Cardona, from the independent wing of the Liberal.

In the Senate, the third year is for the Historical Pact, which has three letters to define internally. Esmeralda Hernández, who has a well-known history as an animal activist, starts with an advantage. She has promoted bills to ban bullfighting and curb the use of glyphosate for illicit crop eradication and fracking in oil extraction.

There is also Isabel Zuleta, from Antioquia, who has been an environmental leader and has experience with the Ríos Vivos movement. The shortlist is complemented by Catalina del Socorro Pérez, a peasant leader from Córdoba, and one of the most influential figures in the National Association of Peasant Users (Anuc), a confederation of peasants founded in 1967 to promote the agrarian reform of Carlos Lleras Restrepo.

Sixth Commission: One from the Pact and another from the moderate opposition

It is the transportation and public services commission. It will wet the press because the government will base the reform of public services there, a modification to the education law and the public data law.

In the Chamber, the presidency will remain in the hands of Cambio Radical through Hernando González del Valle. “The teacher,” as his colleagues call him, represents a moderate opposition to the government. For example, he made a quorum to help push through the approval of the bullfights that he passed through that commission, while in the plenary session his bench voted against the project.

Hernando González from Cambio Radical.

In the Senate, the order will be set by the Historical Pact, who has four profiles to choose from. There is Pedro Flórez, the ally of the Torres clan, who is accused of financing President Petro’s campaign; the other Flórez, Alex, close to the former mayor of Medellín, Daniel Quintero; and the peasant leader, Robert Daza.

Seventh Commission: the time of the conservatives

A new attempt at health reform and the termination of the labor reform are on the agenda of the seventh commissions. The agreements between parties will be respected and two conservatives will command the stop in the Senate and Chamber.

In the Chamber, which is more in line with the government, the one with the advantage is Gerardo Yepes from Tolima. He was one of those who risked Petro’s reforms in momentous moments. He signed the health report while his party internally decided not to support the initiative. And although he had to vote no later by decision of the bench, he did help indirectly by creating a quorum.

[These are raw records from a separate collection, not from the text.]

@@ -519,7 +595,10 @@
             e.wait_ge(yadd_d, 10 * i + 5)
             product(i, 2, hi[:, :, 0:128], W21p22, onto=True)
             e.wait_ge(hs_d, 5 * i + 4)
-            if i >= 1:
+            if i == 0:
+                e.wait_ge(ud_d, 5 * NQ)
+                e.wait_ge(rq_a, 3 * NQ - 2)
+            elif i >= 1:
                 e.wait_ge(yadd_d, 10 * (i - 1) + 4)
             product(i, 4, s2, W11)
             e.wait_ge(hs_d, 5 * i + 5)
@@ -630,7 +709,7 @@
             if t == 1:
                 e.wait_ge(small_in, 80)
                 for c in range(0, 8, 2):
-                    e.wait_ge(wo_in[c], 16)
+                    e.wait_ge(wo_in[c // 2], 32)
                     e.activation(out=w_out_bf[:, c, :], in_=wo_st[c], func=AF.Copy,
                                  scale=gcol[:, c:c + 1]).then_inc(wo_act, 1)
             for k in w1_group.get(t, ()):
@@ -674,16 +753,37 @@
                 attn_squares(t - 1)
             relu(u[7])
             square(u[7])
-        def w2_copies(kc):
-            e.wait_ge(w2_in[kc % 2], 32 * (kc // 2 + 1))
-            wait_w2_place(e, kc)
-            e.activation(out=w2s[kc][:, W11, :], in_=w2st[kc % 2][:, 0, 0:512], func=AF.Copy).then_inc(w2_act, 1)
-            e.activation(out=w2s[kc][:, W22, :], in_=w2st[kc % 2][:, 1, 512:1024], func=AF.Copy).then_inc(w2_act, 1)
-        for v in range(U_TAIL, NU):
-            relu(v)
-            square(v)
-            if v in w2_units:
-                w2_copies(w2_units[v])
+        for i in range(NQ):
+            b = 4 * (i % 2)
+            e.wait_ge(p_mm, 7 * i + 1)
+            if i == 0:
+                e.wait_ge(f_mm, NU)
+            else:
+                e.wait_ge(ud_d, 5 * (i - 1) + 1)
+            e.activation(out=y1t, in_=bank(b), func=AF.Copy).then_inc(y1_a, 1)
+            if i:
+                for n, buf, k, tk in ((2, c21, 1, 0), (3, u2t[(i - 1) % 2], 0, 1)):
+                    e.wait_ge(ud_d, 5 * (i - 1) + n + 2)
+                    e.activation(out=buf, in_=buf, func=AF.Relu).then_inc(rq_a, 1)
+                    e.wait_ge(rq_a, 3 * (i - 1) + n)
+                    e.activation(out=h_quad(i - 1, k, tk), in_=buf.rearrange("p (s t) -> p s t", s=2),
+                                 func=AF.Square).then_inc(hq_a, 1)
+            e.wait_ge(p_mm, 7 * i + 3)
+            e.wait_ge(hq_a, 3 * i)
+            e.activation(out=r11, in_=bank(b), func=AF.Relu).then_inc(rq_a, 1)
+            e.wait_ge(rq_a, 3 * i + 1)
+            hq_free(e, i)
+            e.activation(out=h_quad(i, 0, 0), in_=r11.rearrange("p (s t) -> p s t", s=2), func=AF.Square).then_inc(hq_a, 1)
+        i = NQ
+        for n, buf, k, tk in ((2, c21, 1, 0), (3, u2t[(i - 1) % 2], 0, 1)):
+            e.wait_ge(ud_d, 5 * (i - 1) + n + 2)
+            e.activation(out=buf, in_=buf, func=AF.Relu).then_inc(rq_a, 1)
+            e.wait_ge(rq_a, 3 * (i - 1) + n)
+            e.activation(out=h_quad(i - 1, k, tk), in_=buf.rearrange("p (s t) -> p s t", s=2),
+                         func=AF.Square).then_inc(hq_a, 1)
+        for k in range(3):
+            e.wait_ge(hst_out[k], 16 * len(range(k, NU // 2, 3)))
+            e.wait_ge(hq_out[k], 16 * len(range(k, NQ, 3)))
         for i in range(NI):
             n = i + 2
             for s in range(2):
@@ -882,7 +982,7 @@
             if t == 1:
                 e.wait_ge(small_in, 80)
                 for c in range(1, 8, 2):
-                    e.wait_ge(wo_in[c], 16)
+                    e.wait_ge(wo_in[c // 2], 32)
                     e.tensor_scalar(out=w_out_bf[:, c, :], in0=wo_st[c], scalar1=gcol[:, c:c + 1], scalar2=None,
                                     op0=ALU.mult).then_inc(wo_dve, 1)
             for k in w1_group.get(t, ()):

He also came to fully support labor, after the Minister of Labor, Gloría Ramírez, agreed to the conservatives’ request to remove the chapter on collective rights from the project.

Yepes with his fellow committee member Jorge Quevedo.

In the Senate, which sank the health reform in the third debate, conservative Nadia Blel will be the one who defines the agenda and gives instructions. She is part of the conservative bloc that does not copy the Petro government, in fact, Blel signed and voted on the proposal to archive the health reform and did not support the pension reform.